Фактор Николь
Шрифт:
И вообще, моя пионерская совесть всегда замолкала. Всегда, когда видела россыпи драгоценных камушков, отражающих солнце. И ей, совести, было совершенно не важно – бриллианты или стекляшки. Все дело было в свете.
Свет делал меня молчаливой.
Вечером роженицу Зинченко должны были перевести из послеоперационной реанимации в отделение. Она была в сознании и счастье. Мальчик, три килограмма, пятьдесят сантиметров, приходил к ней знакомиться. Зинченко сказала, что мальчик, он же Федя, ей подмигнул. Потапов должен
К вечеру Зинченко внезапно стала тяжелой. Вызвали кардиохирурга, и он покачал головой: «Нет…»
Потапов должен был, обязан был согласиться. Но он не мог. Сказал: «Будем делать всё! Будем вытаскивать!» К восьми часам Зинченко подключили к аппарату искусственной вентиляции легких.
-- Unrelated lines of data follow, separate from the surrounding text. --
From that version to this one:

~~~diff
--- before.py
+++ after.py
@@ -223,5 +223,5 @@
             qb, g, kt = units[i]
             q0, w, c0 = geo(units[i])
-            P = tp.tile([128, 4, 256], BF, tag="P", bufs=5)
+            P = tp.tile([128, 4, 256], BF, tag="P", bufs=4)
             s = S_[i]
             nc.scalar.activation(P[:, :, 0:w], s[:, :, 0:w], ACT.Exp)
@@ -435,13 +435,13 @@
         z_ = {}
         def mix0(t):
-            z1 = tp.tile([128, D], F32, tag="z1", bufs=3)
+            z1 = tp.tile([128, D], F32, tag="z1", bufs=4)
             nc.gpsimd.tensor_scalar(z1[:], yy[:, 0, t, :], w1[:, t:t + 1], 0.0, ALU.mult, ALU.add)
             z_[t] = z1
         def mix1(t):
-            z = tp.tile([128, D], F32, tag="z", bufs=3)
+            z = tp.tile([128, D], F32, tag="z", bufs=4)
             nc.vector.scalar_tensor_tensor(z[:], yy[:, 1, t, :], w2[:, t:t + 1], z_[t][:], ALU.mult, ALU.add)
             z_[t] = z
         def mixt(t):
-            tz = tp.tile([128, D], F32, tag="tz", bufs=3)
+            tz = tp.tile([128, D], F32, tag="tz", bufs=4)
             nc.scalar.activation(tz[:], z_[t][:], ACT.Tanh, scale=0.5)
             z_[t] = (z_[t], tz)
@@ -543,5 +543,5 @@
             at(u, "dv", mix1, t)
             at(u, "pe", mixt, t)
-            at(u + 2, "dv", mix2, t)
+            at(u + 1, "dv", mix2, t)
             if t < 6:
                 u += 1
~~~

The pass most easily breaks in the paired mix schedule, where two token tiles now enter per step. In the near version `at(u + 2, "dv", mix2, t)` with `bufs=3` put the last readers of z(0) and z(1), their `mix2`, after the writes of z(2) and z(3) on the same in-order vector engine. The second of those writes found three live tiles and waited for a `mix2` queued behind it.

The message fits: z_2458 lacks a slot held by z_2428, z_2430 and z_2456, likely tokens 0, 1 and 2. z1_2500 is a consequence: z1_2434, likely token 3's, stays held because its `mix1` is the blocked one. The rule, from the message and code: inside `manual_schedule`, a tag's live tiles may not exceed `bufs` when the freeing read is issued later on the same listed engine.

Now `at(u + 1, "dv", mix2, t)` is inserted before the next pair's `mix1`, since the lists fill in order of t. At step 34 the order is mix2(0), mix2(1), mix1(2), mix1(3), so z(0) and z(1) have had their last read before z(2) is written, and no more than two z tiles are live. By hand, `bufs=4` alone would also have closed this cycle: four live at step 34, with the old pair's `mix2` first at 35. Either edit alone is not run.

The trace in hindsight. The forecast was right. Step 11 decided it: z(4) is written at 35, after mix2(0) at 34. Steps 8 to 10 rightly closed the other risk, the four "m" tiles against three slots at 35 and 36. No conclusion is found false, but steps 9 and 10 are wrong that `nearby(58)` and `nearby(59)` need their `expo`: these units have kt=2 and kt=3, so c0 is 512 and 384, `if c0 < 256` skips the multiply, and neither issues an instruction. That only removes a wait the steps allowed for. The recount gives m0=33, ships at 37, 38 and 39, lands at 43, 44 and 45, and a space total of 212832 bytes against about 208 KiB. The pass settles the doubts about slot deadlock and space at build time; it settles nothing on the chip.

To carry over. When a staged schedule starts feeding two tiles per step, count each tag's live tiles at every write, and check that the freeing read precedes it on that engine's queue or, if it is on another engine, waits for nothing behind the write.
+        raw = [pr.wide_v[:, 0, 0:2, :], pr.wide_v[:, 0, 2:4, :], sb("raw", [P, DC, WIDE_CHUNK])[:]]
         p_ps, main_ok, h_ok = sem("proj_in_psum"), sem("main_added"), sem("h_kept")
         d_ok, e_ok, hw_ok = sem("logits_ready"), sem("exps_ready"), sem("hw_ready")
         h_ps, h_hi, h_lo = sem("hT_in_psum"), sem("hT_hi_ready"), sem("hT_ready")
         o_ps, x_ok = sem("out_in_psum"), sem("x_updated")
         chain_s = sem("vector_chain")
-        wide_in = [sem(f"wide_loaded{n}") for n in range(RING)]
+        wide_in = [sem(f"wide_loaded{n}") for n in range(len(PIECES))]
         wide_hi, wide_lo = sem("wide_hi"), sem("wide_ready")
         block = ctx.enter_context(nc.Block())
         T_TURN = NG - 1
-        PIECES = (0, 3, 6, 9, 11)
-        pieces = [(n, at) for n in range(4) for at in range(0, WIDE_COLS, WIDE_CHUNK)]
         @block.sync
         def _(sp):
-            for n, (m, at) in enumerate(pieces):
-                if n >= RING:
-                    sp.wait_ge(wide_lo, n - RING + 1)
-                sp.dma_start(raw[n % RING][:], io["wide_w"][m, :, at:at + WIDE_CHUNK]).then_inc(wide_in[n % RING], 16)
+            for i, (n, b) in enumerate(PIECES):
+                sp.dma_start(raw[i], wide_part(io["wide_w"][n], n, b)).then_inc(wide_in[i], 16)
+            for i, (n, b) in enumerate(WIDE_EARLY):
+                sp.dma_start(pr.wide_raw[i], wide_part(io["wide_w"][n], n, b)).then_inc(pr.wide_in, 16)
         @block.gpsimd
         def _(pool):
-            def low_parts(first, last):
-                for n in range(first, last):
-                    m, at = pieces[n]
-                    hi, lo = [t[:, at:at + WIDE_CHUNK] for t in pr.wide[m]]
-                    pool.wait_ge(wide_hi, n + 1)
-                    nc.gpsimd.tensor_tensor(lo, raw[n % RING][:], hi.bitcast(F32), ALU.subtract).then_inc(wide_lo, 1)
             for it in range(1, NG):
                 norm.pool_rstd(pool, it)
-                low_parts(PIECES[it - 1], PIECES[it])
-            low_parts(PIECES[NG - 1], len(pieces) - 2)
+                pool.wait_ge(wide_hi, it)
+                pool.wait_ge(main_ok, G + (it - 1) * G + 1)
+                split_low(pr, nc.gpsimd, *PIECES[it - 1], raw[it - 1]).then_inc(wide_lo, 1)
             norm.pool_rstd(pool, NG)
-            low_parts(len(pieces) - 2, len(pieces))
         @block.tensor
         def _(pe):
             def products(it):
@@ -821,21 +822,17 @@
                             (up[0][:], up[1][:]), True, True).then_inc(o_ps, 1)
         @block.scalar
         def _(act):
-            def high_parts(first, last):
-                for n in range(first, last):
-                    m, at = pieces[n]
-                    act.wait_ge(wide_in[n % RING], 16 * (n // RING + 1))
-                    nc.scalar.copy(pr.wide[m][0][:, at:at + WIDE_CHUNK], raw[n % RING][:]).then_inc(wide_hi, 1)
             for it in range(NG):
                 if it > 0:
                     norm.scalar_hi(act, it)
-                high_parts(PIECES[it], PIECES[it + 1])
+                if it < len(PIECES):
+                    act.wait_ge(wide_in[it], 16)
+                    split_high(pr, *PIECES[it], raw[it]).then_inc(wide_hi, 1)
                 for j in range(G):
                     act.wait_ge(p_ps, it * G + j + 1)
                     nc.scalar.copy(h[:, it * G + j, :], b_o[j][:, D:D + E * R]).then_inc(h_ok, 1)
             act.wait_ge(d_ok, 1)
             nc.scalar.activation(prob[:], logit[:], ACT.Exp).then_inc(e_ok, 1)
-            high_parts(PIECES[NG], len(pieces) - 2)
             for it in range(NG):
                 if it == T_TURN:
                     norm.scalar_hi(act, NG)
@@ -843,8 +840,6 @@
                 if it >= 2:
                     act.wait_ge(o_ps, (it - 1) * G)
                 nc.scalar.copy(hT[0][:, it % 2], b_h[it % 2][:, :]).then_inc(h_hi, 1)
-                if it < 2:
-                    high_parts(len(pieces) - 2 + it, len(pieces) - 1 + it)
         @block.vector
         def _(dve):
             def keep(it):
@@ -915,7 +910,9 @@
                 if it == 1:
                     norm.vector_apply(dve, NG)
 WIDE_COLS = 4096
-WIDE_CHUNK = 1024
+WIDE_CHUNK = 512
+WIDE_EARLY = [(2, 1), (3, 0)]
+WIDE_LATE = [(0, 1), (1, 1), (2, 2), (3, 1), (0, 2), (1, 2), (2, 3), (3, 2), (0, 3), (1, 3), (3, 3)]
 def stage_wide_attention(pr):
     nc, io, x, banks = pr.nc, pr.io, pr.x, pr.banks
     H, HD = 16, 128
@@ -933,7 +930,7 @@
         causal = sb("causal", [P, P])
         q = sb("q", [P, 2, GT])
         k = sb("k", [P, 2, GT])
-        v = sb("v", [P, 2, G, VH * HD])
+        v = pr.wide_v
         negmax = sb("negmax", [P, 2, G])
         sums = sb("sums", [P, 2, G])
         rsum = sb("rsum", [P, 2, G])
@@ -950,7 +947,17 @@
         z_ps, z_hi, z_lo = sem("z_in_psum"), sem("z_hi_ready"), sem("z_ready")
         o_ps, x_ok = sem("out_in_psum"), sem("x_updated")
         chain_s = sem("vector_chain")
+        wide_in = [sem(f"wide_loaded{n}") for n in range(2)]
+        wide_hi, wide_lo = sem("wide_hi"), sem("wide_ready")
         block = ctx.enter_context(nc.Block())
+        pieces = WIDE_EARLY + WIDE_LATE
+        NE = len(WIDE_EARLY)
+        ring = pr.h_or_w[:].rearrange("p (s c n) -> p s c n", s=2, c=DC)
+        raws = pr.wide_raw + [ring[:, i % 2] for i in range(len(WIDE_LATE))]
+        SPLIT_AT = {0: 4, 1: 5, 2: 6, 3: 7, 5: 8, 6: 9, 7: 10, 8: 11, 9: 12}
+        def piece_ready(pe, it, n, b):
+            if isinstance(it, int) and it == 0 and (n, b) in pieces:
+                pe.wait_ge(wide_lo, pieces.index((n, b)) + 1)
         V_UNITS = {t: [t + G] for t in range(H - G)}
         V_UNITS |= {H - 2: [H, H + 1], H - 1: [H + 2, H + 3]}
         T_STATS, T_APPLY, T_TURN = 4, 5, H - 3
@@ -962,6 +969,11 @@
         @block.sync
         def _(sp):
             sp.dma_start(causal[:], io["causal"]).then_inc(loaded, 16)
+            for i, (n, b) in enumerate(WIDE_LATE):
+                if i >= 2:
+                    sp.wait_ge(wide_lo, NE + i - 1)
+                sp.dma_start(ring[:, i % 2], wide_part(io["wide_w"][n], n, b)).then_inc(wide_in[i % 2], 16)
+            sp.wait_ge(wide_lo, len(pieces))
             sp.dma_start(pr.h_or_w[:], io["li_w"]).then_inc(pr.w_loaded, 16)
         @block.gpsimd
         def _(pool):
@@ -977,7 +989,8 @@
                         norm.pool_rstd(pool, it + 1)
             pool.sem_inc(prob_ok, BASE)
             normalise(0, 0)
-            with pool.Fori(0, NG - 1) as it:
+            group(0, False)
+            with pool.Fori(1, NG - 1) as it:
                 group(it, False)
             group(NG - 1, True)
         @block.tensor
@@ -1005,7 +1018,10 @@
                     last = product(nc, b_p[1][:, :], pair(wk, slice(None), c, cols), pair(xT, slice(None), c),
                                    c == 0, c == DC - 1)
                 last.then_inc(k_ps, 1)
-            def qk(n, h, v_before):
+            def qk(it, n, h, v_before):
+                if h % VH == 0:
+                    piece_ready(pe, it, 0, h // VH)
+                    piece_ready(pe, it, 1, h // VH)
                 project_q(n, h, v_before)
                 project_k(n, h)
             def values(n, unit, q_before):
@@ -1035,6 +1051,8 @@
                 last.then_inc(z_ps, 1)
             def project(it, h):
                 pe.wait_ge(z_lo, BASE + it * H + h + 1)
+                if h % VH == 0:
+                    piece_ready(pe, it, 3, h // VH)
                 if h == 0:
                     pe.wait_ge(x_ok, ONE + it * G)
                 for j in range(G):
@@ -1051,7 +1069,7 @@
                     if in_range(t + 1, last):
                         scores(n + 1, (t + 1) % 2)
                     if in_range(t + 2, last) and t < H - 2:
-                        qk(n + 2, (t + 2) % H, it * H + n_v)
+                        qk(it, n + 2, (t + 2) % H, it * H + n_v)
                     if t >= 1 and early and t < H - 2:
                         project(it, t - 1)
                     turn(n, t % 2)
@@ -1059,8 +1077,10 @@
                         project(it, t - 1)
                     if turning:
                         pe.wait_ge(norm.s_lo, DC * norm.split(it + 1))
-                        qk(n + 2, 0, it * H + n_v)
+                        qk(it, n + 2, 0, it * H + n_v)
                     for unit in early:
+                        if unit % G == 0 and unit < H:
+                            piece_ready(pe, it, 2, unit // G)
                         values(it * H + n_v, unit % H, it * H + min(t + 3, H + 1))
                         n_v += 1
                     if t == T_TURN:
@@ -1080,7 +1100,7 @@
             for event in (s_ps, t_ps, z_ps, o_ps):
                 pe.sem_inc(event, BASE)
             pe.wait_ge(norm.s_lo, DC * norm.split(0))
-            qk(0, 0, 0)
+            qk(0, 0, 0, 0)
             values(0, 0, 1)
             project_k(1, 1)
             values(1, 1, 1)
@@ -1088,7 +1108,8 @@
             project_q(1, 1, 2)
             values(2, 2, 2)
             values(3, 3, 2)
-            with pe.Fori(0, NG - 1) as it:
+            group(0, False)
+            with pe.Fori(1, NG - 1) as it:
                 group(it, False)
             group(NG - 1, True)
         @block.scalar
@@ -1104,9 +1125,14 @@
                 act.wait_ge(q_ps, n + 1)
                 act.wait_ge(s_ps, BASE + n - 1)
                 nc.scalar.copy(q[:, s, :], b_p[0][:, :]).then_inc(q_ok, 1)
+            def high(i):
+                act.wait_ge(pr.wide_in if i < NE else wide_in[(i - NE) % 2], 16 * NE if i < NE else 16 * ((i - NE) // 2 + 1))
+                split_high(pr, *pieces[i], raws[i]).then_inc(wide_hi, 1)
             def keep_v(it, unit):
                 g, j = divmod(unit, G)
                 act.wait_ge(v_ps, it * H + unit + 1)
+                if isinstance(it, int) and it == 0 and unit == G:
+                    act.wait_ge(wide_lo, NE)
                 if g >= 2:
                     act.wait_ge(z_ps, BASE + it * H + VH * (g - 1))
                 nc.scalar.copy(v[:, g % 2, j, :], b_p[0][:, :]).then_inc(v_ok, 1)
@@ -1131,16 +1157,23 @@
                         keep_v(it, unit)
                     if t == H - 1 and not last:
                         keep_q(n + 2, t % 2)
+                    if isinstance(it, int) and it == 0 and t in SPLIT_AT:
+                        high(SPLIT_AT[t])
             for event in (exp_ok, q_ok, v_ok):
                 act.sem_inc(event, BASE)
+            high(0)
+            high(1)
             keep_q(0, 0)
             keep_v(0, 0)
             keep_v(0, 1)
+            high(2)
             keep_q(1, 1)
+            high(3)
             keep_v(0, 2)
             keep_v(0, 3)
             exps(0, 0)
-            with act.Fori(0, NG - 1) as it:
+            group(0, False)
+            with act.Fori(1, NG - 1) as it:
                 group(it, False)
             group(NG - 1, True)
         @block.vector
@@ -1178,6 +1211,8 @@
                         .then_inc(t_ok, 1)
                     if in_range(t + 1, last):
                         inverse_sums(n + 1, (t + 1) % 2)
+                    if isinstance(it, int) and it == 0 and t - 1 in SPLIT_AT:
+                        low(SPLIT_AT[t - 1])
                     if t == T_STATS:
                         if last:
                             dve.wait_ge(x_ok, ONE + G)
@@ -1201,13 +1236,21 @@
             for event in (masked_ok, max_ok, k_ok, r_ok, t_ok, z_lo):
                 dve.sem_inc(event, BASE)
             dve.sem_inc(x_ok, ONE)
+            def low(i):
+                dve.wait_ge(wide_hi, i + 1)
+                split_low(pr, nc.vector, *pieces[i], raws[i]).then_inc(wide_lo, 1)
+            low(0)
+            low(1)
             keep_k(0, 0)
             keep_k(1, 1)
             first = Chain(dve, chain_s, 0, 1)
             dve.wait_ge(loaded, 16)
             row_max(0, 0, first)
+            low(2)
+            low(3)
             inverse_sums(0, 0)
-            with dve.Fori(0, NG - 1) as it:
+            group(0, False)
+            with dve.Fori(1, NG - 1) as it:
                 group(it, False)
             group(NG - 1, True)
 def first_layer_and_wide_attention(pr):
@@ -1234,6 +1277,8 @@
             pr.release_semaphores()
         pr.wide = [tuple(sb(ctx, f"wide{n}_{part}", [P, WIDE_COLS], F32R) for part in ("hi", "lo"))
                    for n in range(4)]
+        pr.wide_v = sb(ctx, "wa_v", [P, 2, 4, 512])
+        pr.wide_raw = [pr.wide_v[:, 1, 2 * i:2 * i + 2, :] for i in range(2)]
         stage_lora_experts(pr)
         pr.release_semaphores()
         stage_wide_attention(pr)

И Потапов сказал ему: «Очень тебя прошу, дружище… Очень…» А аппарат угрюмо ответил: «Постараюсь…» И хмыкнул. Он не верил. Вошел в Зинченко и понял все сразу – уходит.
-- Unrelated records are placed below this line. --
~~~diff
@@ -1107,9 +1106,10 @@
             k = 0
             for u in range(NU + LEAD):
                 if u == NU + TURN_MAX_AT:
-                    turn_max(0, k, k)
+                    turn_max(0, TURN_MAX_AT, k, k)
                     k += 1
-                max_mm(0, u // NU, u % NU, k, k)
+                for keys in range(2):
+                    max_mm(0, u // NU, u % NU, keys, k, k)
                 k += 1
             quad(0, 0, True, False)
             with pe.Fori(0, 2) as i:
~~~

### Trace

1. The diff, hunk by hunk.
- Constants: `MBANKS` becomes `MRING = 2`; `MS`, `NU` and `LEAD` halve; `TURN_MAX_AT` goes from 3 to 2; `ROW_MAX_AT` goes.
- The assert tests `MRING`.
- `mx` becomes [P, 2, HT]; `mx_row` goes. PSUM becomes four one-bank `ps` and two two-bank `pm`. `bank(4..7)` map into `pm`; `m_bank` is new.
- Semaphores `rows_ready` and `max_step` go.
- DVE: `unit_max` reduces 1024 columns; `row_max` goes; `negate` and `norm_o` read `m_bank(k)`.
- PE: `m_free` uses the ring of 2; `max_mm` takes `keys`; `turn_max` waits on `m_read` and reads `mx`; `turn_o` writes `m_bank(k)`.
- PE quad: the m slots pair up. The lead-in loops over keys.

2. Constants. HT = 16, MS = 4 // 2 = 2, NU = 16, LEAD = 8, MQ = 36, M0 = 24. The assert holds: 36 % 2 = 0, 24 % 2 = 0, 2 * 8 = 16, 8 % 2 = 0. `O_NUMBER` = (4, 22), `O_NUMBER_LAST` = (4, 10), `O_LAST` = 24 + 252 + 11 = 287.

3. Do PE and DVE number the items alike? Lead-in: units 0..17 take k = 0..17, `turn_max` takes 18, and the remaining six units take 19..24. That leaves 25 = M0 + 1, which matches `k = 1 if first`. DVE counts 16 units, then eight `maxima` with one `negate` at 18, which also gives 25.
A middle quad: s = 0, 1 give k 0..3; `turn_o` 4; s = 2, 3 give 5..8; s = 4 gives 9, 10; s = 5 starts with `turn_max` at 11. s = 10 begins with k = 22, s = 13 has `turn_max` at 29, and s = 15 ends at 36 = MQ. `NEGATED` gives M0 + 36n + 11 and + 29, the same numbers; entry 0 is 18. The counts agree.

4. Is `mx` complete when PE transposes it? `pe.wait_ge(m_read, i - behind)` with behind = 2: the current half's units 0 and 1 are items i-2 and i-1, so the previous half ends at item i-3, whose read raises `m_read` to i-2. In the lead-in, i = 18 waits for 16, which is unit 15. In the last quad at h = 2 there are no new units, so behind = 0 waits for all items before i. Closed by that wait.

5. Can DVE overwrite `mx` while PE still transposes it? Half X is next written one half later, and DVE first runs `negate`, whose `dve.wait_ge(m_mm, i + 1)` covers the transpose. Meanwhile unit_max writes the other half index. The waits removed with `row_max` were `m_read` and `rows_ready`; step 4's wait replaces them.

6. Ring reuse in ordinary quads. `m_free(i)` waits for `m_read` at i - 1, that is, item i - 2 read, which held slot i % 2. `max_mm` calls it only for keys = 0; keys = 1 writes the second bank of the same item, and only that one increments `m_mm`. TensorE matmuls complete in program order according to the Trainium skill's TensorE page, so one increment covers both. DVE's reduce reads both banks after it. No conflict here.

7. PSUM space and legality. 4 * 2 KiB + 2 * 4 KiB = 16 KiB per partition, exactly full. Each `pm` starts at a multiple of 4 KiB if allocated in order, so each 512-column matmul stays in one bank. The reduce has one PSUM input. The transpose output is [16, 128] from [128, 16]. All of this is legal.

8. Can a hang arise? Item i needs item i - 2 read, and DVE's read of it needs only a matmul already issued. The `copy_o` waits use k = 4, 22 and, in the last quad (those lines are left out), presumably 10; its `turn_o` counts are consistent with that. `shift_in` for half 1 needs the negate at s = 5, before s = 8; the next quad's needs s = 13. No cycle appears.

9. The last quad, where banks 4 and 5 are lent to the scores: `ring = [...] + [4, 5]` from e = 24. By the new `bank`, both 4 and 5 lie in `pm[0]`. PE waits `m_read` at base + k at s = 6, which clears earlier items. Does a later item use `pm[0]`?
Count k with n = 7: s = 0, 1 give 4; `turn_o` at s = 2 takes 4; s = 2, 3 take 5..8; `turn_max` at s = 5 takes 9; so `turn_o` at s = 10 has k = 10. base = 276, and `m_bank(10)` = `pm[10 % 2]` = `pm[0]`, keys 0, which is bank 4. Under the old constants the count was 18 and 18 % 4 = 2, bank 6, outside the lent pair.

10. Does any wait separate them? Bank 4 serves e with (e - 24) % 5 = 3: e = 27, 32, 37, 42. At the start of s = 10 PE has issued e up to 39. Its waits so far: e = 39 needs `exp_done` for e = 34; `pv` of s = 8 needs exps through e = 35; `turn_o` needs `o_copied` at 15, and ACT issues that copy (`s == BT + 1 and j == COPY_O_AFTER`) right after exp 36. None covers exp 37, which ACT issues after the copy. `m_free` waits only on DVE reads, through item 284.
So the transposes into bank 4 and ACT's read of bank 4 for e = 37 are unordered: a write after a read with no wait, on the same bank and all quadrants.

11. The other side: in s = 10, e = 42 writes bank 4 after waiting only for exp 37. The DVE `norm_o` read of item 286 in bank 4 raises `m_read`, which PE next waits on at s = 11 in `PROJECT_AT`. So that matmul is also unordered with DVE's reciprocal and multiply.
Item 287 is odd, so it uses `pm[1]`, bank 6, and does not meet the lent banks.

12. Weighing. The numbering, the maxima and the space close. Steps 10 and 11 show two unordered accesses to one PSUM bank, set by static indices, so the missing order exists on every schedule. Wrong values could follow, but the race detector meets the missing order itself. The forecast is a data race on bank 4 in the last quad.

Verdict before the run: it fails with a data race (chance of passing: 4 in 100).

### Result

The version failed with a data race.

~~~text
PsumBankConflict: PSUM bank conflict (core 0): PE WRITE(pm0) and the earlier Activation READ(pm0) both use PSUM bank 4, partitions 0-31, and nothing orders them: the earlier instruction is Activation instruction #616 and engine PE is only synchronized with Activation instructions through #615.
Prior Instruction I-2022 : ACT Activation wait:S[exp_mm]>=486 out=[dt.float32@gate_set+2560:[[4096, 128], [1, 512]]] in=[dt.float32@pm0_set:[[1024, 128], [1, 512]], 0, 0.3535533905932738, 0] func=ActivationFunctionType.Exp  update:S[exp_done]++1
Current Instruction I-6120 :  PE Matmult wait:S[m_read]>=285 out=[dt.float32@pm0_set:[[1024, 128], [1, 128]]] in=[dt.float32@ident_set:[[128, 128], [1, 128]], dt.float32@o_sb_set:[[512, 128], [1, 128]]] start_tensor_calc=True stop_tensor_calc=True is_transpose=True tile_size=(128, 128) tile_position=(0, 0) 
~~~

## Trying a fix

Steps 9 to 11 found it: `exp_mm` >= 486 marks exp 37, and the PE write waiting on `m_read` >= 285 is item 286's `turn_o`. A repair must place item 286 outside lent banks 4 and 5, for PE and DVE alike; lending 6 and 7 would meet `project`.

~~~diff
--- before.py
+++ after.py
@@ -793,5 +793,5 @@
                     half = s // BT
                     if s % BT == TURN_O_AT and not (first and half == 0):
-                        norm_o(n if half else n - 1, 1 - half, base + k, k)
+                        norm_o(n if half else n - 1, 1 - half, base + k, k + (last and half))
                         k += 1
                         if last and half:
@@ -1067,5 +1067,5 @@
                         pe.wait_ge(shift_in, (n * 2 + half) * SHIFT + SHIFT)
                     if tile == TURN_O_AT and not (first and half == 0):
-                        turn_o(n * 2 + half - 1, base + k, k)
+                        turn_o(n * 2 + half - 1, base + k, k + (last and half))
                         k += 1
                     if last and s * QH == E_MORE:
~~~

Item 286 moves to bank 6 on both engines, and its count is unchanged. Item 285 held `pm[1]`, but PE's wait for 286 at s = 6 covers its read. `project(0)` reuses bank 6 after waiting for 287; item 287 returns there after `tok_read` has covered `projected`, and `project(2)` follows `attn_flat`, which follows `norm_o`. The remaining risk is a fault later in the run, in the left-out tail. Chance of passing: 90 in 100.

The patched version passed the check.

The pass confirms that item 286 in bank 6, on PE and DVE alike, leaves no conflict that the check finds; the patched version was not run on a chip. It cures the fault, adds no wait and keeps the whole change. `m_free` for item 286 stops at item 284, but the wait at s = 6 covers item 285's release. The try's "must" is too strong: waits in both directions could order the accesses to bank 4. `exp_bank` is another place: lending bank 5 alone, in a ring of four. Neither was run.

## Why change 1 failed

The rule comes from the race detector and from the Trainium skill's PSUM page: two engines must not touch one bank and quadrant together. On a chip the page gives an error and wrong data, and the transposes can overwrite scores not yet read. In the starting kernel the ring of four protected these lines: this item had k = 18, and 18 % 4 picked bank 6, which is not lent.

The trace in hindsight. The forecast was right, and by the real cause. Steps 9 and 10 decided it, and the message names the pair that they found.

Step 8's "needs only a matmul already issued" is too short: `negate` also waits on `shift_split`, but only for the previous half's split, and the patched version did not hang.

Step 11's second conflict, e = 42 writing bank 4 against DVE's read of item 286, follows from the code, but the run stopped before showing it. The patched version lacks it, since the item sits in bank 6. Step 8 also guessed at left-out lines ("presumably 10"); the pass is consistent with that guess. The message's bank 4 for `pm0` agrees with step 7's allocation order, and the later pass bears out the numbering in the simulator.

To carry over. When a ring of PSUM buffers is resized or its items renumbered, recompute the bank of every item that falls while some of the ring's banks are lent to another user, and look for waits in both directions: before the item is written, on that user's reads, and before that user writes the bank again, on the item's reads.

Но Потапов просил. И в глазах у него было отчаяние. А у Зинченко – счастье. И если бы они умерли тут же, в один момент, Потапов и его Зинченко, то еще неизвестно, кому бы было лучше.
Аппарат был новый, циничный. Но Потапова почему-то любил. Только случай Зинченко был безнадежный.
«Я скоро. Подержи ее», – попросил Никита Сергеевич.
Каждый день, вечером он заходил к отцу.
Потапов-старший был почетным президентом клиники. В его кабинете, на третьем этаже, рядом с кафедрой акушерства и гинекологии и административно-хозяйственной частью, росли три фикуса. Один – в кадке прямо у двери. Другой в углу, у дивана, третий – возле окна, за спиной у Сергея Никитича. Еще были фиалки. Фиалки выращивала Анна Семеновна и передавала через секретаршу только в цветущем виде. Она хотела, чтобы у мужа всегда были живые цветы. Тайной мечтой ее было извести фикусы. Она хотела, чтобы в один прекрасный день все они засохли и были выставлены в коридор…
«Фикус – цветок нашего мещанства!» – говорила Анна Семеновна. «И детства», – соглашался Потапов-старший.
В этот кабинет никто не ходил. Кроме делегаций из министерства и просителей из прошлой жизни.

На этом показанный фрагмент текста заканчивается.